Para Kioroglo, é essencial adaptar as expectativas para o novo estilo de vida depois do tratamento. "Alguns têm sequelas físicas como a perda das mamas, da potência sexual, outras vezes psicológicas."

"O ex-paciente passa por um luto. Não pela morte, mas pela mudança e pela perda uma vida que existia antes e agora não tem mais", acrescentou.

Esse processo, segundo a psicóloga, pode ser transformado em algo positivo. "Alguns vivenciam um crescimento pós-traumático por causa do câncer".

REALINHAMENTO

É o caso de Paulo Henrique Velloso. Ele foi diagnosticado com seminoma aos 17 anos, enquanto estudava para o vestibular. Após a cura, descobriu um segundo câncer, aos 20: linfoma Hodgkin, e de novo, aos 23, um linfoma não-Hodgkin.
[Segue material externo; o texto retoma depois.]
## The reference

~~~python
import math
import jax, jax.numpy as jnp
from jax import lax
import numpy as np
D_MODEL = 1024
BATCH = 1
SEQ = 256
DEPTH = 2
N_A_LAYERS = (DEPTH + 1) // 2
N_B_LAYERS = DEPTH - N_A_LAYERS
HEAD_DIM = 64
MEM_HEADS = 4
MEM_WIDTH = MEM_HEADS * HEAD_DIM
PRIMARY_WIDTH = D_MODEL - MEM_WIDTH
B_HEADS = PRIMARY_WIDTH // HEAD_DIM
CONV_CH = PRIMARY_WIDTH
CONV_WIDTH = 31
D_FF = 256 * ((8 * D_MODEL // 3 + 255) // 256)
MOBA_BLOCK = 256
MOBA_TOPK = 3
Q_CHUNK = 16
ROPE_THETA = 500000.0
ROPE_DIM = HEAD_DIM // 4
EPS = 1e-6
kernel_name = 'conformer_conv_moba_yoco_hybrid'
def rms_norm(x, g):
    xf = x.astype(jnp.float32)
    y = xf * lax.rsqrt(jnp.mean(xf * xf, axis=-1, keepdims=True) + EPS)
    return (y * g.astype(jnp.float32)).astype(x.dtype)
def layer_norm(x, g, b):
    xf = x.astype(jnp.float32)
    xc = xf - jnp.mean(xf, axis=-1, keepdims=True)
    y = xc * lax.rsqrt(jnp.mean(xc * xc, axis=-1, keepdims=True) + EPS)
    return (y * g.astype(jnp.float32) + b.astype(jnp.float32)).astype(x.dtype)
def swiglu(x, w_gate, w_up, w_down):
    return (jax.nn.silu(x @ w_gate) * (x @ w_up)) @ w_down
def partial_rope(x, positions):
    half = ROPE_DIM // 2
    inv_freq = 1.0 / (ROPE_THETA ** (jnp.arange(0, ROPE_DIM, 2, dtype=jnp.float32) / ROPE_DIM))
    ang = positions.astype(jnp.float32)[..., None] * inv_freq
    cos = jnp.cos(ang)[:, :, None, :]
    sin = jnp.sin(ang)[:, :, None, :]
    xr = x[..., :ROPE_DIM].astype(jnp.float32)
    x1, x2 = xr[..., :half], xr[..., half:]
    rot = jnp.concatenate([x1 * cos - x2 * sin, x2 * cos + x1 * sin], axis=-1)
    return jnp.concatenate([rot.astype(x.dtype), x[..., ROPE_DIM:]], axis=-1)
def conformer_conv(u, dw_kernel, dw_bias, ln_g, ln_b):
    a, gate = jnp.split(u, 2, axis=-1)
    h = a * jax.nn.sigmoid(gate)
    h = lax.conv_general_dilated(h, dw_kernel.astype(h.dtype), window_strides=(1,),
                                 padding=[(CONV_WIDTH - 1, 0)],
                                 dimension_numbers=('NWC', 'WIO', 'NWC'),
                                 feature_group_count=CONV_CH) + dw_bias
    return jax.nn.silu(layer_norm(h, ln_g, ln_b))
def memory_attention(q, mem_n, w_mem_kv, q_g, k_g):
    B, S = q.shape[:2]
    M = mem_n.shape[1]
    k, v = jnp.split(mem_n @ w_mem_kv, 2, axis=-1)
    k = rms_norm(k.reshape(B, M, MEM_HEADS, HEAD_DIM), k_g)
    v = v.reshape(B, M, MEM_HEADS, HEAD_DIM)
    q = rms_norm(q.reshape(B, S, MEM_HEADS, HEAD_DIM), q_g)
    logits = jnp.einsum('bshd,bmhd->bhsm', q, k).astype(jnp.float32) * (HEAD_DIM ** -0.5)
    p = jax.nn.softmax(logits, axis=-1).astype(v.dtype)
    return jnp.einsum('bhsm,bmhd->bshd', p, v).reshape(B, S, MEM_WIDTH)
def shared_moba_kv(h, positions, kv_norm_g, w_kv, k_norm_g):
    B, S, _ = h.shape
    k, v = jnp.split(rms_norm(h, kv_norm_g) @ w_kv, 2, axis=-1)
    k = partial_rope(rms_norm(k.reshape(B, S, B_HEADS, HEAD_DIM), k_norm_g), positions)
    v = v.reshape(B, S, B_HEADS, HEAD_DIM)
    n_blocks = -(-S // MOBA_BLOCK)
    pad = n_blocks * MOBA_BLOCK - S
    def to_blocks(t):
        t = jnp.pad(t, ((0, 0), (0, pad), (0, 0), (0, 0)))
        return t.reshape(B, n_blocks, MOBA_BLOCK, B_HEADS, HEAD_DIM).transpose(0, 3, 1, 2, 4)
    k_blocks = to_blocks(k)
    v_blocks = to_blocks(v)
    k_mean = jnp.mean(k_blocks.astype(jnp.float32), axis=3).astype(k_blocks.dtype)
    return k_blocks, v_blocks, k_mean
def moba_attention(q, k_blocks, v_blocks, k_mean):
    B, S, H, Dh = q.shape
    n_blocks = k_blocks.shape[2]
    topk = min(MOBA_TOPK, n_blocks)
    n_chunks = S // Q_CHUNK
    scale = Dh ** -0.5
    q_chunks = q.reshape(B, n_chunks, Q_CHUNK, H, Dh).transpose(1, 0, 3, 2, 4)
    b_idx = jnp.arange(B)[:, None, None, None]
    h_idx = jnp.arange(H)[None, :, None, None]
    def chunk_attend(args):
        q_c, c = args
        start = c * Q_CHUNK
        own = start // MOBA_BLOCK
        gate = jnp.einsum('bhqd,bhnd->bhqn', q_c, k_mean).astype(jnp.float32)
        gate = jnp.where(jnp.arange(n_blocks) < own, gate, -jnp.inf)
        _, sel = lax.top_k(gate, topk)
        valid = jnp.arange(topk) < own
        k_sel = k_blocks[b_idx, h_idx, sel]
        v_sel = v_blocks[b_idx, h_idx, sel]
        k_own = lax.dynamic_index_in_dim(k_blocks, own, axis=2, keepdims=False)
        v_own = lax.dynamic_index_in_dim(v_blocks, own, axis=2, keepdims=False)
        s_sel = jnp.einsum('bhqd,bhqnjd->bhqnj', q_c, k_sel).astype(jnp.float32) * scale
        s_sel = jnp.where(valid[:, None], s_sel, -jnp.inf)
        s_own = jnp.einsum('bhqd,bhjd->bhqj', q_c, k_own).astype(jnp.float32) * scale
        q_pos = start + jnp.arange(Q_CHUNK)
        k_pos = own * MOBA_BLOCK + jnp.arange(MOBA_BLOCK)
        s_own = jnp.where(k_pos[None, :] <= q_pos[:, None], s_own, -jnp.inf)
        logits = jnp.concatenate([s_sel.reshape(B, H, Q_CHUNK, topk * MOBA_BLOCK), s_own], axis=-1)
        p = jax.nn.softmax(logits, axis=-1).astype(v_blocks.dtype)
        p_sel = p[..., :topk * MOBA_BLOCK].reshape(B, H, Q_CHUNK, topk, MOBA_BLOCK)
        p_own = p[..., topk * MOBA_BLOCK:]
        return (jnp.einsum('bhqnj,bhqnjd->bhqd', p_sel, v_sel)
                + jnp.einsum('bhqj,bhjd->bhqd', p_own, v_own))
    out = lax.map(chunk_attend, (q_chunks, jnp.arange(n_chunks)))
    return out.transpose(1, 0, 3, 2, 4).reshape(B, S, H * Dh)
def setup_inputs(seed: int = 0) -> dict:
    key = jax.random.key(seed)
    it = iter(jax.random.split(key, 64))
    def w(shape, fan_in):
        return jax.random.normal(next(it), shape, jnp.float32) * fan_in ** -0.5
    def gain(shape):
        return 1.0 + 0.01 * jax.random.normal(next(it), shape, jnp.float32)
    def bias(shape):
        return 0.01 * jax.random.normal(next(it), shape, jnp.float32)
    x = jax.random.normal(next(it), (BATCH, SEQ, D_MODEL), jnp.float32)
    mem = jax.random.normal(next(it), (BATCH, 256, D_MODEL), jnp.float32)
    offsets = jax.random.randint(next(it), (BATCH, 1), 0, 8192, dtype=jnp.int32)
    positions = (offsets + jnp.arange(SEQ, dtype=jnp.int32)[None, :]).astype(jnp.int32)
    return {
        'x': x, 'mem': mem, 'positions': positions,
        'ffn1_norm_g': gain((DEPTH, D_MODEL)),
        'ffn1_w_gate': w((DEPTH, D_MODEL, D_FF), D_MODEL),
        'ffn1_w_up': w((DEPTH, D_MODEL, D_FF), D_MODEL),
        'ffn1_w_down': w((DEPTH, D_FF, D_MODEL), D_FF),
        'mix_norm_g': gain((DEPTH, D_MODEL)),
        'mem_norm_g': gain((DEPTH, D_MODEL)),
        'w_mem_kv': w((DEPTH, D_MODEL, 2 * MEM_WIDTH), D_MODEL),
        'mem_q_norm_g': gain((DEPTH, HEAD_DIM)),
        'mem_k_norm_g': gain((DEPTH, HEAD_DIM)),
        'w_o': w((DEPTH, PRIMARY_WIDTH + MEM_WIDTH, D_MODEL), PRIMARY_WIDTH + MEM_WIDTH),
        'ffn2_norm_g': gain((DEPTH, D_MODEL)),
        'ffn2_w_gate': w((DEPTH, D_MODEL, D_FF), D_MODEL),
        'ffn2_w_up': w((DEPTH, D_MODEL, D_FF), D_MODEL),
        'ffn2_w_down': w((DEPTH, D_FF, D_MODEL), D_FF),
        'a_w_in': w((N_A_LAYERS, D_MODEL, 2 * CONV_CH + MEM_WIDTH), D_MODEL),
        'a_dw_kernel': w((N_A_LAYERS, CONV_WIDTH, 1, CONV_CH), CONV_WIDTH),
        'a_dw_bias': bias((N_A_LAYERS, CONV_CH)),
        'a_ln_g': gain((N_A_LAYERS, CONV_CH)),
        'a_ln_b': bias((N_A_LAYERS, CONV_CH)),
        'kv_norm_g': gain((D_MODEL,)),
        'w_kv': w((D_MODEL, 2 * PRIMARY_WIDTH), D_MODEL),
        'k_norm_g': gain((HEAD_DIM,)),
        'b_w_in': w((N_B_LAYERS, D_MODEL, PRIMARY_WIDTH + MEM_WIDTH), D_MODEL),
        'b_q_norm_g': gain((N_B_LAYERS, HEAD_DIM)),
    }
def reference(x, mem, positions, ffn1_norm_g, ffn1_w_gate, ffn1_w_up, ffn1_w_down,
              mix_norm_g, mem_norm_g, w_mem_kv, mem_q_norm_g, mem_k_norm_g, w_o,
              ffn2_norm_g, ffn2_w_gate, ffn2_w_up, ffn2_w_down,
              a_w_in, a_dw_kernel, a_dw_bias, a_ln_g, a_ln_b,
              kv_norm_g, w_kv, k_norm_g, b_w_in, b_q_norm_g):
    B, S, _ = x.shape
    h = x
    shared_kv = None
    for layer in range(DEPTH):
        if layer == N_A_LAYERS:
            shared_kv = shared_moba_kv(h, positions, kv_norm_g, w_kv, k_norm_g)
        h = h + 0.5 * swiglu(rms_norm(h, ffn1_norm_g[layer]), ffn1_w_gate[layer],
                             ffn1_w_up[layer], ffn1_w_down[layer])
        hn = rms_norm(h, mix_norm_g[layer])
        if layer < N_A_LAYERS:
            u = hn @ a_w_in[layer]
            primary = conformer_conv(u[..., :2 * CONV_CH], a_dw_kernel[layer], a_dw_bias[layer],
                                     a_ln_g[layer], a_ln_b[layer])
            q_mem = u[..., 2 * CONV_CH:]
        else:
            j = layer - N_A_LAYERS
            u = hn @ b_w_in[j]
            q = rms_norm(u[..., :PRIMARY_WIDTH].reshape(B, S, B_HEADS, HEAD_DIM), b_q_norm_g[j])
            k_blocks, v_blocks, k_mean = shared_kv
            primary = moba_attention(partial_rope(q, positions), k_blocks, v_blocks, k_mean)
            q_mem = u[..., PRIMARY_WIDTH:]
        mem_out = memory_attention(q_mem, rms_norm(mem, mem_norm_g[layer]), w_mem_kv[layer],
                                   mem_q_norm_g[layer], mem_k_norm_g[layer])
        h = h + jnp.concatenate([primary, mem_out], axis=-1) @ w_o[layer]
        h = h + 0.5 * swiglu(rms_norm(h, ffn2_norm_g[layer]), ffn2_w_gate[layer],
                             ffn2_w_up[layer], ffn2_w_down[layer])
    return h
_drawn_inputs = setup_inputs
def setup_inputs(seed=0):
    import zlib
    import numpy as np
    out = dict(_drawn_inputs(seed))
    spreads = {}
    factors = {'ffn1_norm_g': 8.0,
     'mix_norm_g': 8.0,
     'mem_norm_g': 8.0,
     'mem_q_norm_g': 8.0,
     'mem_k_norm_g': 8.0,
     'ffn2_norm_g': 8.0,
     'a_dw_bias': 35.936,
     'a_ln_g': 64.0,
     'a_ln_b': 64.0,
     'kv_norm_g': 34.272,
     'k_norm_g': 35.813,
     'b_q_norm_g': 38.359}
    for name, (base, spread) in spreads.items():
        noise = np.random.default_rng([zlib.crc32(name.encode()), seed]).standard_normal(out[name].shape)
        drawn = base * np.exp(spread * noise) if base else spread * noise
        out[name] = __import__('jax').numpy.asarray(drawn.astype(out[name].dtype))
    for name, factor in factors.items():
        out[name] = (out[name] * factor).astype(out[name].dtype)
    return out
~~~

"Essas três lutas serviram para realinhar alguns valores da minha vida, avaliar o que realmente importa. O que antes eu chamava 'problema', hoje eu chamo de imprevisto", diz.

Para Velloso, o mais importante após o câncer é encontrar uma atividade que propicie bem-estar. "No meu caso foi o esporte", diz. Depois da recuperação ele completou duas vezes a prova Ironman, onde cada participante tem que nadar 3,8 km, percorrer 180 km de bicicleta e correr mais 42 km. "Cada pessoa tem que procurar aquilo que lhe dá prazer."

FAMÍLIA

O ideal é que a terapia envolva não apenas o doente. "Cuidar da família é cuidar indiretamente do paciente", diz Kioroglo. "Os profissionais de saúde não têm, em sua formação, o desenvolvimento de competências técnicas para lidar com os familiares", diz.

Velloso afirma que uma das partes mais difíceis da sua experiência foi ver o impacto que a doença causou em âmbito familiar. "As pessoas tinham dúvidas se eu seria curado e tentavam esconder isso de mim. Mas a gente consegue captar".

Para Kioroglo, a atenção familiar se torna ainda mais importante nos casos de câncer pediátrico. Nesses casos, há dois problemas muito comuns. O primeiro é não conversar sobre a doença com a criança. A segundo é uma superproteção por parte dos pais.

"Os pacientes crescem e se tornam adultos incapazes de lidar com frustrações e problemas da vida", diz a psicóloga.

CULPA

Outro ponto debatido na mesa foi a ideia de que o câncer se desenvolve em pessoas tristes ou que guardam mágoas. Segundo Koch e Kioroglo, esse é um mito que deve ser combatido.

Para Koch, pesquisas e estudos recentes não indicam essa correlação. "Estresse desenvolve uma mudança metabólica que afeta nosso sistema imunológico, mas o câncer é multifatorial, tem diversas causas", diz.

"As pessoas não podem se sentir culpadas pelo aparecimento de um câncer", diz Kioroglo.